What to produce
From the line that contains "to 1855.48) |" through the line that contains "Parts of the", output every line of the listing below exactly and leave out all the rest.

Data to process
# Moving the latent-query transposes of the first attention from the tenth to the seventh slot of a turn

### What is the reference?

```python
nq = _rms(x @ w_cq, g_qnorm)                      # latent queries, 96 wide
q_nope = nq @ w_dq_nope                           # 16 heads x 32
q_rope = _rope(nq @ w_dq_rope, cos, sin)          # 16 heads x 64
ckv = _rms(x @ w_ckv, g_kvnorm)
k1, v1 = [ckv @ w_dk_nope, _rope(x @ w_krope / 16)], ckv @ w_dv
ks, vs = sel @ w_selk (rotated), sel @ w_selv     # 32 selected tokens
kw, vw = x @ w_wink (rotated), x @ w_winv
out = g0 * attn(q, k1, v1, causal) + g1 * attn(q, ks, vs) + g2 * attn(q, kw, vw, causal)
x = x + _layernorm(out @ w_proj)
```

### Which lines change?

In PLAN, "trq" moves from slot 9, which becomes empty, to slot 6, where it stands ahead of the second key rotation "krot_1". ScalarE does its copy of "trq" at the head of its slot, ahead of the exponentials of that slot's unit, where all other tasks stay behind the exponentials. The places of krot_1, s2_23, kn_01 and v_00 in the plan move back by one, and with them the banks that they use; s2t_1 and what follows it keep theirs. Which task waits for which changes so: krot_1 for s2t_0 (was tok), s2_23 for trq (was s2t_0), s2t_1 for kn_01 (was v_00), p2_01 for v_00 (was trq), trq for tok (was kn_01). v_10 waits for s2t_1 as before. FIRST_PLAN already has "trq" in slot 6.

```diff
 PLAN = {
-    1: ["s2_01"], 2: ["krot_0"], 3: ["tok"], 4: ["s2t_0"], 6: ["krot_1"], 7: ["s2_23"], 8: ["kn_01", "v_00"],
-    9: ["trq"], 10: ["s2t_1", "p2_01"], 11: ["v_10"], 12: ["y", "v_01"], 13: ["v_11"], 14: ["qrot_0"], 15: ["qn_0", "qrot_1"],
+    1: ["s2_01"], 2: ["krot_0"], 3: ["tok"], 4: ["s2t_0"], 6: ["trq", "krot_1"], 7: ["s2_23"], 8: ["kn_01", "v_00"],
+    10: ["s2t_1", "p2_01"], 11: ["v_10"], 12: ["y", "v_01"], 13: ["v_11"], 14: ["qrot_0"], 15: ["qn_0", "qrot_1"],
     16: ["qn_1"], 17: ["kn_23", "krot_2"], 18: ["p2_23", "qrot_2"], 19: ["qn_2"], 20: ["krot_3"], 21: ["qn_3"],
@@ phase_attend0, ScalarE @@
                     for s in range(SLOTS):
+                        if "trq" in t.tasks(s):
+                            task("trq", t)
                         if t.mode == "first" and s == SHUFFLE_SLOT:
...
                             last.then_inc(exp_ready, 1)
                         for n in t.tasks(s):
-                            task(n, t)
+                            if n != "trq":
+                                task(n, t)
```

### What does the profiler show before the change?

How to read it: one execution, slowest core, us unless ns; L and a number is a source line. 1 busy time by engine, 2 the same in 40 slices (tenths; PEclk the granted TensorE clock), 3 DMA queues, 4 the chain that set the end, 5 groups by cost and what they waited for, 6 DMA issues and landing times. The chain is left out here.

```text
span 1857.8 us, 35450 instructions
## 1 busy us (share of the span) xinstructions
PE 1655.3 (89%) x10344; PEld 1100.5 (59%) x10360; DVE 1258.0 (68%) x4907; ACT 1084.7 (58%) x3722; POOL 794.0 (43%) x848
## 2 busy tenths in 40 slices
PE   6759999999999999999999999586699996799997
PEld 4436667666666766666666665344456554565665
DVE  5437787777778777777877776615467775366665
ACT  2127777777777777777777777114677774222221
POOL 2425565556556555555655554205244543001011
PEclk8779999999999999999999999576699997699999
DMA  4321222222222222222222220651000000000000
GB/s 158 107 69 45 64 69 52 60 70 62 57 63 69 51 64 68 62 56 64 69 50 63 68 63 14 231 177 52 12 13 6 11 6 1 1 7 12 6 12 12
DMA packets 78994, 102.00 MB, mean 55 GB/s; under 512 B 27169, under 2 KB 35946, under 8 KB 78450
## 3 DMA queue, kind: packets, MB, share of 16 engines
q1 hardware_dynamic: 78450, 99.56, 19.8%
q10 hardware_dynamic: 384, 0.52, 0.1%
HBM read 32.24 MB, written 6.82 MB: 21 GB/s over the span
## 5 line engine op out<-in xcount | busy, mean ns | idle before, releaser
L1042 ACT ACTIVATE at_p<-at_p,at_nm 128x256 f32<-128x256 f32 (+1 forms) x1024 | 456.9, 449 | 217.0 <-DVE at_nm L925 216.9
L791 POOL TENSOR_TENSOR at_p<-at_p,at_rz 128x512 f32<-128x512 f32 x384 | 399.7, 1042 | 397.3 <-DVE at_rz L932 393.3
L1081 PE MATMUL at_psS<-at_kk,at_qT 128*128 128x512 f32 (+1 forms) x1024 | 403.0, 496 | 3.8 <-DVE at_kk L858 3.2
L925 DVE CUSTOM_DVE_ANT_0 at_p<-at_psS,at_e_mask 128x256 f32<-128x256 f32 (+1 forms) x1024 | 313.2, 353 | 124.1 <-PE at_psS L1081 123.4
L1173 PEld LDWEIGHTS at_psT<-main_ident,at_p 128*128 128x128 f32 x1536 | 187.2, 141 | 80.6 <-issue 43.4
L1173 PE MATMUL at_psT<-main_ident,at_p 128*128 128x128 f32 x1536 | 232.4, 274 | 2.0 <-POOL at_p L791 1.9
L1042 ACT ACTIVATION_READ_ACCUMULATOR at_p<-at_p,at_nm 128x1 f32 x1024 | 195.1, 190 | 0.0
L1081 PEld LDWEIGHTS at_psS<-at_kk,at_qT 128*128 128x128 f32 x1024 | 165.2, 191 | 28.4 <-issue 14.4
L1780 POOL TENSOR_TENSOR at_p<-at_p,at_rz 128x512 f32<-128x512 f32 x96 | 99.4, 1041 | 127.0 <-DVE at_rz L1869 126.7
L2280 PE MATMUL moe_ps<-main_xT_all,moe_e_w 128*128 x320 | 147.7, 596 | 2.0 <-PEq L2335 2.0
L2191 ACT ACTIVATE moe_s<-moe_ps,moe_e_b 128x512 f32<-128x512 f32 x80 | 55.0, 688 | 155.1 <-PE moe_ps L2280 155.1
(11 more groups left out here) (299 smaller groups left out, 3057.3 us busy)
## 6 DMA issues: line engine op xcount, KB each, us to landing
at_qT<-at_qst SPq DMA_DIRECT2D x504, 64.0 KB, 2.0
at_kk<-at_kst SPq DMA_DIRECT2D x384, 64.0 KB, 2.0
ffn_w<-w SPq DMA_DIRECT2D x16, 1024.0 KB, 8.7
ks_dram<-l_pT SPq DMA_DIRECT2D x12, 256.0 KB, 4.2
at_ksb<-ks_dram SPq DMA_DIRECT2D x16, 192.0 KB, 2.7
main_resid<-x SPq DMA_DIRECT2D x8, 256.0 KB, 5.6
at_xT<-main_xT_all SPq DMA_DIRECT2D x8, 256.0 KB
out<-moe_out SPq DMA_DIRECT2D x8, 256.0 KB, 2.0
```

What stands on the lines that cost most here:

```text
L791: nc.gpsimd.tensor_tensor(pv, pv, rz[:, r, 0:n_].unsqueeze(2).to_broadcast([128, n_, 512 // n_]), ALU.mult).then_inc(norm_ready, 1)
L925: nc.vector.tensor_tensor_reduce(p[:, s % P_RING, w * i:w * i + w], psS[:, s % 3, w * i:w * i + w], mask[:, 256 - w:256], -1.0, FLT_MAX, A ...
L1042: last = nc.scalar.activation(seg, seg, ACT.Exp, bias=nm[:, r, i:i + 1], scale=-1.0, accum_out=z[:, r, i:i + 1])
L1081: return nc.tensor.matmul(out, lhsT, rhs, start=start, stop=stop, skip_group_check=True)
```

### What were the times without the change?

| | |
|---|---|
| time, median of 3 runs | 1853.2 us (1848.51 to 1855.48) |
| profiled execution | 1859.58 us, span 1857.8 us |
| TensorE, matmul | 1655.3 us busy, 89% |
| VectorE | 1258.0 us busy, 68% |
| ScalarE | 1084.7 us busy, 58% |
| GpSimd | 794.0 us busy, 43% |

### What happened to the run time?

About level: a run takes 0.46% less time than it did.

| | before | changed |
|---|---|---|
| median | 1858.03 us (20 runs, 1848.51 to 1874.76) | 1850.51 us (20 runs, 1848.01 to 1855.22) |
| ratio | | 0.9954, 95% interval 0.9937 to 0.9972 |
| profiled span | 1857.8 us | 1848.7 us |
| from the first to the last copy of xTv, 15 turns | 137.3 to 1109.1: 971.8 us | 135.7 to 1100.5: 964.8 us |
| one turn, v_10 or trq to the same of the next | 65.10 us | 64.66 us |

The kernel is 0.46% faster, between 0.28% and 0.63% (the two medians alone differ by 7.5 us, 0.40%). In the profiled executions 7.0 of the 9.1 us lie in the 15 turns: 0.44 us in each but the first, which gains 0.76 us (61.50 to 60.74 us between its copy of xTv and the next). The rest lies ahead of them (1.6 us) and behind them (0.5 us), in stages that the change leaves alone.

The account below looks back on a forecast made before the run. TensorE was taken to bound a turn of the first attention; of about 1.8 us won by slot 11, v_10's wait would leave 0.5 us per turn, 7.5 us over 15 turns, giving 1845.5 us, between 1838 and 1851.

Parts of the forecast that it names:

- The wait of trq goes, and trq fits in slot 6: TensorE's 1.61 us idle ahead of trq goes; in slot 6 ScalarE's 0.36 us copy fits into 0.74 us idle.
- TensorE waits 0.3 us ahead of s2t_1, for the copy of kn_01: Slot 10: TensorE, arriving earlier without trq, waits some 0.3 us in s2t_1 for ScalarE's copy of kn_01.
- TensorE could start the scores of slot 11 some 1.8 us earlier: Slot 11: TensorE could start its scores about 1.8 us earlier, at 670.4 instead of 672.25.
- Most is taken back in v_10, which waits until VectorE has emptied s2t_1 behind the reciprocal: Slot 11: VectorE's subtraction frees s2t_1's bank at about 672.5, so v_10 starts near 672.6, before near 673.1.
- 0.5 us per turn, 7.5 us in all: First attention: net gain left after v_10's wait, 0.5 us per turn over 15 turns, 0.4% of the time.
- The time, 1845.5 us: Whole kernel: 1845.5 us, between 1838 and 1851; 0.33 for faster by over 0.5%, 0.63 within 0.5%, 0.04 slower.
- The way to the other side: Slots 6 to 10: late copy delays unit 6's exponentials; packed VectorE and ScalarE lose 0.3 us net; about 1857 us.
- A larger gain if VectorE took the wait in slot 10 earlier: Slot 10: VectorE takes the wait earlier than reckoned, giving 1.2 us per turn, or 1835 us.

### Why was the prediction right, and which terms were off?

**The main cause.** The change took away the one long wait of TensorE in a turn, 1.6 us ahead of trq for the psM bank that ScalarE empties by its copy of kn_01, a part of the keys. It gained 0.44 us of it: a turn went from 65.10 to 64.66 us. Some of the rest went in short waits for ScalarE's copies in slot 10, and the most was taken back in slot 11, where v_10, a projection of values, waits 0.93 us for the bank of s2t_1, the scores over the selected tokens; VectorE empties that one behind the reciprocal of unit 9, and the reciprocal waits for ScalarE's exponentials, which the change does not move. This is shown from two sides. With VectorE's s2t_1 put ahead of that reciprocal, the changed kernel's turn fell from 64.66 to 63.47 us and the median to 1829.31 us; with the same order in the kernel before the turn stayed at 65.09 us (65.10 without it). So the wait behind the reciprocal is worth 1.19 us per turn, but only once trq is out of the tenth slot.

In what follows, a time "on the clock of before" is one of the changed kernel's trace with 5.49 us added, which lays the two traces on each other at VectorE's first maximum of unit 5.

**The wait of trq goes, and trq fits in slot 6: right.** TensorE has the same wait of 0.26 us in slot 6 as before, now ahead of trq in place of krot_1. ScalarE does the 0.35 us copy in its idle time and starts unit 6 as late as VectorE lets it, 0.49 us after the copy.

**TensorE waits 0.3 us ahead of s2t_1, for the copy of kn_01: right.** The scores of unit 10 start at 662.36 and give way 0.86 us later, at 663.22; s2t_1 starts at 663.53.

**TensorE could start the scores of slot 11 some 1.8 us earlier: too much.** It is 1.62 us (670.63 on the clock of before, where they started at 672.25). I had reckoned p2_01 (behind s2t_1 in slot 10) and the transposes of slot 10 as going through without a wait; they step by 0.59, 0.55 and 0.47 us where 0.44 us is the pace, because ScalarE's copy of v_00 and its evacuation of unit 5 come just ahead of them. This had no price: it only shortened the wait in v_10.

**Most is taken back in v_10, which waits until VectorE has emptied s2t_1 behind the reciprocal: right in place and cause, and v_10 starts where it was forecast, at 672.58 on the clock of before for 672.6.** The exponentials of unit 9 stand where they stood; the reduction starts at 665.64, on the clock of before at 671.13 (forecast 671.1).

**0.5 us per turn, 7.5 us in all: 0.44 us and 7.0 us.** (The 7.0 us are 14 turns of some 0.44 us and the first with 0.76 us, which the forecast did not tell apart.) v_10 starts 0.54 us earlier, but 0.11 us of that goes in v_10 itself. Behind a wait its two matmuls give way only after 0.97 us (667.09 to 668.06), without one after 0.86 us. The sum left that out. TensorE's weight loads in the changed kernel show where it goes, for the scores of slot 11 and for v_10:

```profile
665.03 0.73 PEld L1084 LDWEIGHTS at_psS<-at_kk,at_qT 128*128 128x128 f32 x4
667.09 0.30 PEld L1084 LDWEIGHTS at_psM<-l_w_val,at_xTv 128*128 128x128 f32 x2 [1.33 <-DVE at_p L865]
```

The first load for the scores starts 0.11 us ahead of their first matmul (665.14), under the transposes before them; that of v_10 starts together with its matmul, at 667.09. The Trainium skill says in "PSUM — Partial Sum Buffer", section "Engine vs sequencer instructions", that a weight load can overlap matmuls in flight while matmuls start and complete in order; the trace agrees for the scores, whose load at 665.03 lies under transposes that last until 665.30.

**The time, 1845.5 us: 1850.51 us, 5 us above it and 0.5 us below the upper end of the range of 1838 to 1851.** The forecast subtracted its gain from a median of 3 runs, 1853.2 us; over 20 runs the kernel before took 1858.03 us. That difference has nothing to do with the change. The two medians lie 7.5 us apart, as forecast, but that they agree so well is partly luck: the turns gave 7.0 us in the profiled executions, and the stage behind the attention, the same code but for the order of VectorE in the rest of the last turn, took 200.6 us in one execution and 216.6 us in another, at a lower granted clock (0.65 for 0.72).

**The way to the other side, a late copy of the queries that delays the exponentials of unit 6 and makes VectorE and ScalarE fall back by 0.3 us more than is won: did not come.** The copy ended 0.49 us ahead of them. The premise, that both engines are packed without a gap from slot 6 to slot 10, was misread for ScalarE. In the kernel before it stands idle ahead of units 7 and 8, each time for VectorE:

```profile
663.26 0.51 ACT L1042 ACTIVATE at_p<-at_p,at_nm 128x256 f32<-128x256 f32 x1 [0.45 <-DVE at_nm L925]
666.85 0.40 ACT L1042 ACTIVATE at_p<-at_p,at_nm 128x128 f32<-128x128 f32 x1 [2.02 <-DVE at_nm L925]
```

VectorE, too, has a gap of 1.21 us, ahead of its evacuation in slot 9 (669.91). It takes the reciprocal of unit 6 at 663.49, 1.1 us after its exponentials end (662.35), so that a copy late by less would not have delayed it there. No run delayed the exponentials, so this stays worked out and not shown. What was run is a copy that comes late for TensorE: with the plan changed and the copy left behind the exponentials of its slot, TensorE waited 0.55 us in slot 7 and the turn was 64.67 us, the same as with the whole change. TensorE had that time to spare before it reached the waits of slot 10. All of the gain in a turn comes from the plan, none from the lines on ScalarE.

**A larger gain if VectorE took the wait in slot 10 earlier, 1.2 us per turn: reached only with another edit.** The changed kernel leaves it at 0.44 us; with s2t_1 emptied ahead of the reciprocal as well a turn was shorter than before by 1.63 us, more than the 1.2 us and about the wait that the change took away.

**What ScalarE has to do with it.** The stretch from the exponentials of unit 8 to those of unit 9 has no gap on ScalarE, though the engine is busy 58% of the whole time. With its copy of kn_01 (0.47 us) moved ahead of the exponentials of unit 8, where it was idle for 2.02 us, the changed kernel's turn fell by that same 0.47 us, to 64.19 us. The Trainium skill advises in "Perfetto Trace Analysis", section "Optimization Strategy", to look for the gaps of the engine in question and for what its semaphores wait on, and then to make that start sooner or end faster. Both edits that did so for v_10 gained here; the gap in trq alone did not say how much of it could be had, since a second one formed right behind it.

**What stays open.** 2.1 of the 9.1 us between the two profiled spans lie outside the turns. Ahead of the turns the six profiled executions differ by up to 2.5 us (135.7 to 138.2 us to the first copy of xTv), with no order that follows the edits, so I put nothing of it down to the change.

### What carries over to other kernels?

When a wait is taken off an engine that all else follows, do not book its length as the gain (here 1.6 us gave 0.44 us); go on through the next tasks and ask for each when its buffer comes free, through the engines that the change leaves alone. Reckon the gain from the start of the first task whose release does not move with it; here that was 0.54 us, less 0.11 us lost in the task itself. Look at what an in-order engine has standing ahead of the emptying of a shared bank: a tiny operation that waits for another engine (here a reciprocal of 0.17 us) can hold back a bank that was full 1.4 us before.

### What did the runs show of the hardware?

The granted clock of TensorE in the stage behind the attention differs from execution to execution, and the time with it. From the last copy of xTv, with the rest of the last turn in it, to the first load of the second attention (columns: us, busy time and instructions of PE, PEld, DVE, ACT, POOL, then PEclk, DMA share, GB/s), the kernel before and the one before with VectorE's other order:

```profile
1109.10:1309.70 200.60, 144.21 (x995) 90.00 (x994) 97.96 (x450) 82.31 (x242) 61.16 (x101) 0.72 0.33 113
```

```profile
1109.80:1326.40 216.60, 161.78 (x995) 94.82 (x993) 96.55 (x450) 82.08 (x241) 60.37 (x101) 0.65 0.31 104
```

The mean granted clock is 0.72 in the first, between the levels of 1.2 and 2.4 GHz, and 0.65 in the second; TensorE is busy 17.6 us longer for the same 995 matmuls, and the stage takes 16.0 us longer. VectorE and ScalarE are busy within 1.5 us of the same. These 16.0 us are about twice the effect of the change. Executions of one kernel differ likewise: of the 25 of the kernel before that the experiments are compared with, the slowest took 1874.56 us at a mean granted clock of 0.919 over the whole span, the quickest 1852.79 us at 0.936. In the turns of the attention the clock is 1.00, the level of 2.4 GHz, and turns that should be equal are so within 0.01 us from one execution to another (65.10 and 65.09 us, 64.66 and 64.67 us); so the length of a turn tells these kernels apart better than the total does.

Result below
| time, median of 3 runs | 1853.2 us (1848.51 to 1855.48) |
| profiled execution | 1859.58 us, span 1857.8 us |
| TensorE, matmul | 1655.3 us busy, 89% |
| VectorE | 1258.0 us busy, 68% |
| ScalarE | 1084.7 us busy, 58% |
| GpSimd | 794.0 us busy, 43% |

### What happened to the run time?

About level: a run takes 0.46% less time than it did.

| | before | changed |
|---|---|---|
| median | 1858.03 us (20 runs, 1848.51 to 1874.76) | 1850.51 us (20 runs, 1848.01 to 1855.22) |
| ratio | | 0.9954, 95% interval 0.9937 to 0.9972 |
| profiled span | 1857.8 us | 1848.7 us |
| from the first to the last copy of xTv, 15 turns | 137.3 to 1109.1: 971.8 us | 135.7 to 1100.5: 964.8 us |
| one turn, v_10 or trq to the same of the next | 65.10 us | 64.66 us |

The kernel is 0.46% faster, between 0.28% and 0.63% (the two medians alone differ by 7.5 us, 0.40%). In the profiled executions 7.0 of the 9.1 us lie in the 15 turns: 0.44 us in each but the first, which gains 0.76 us (61.50 to 60.74 us between its copy of xTv and the next). The rest lies ahead of them (1.6 us) and behind them (0.5 us), in stages that the change leaves alone.

The account below looks back on a forecast made before the run. TensorE was taken to bound a turn of the first attention; of about 1.8 us won by slot 11, v_10's wait would leave 0.5 us per turn, 7.5 us over 15 turns, giving 1845.5 us, between 1838 and 1851.

Parts of the forecast that it names:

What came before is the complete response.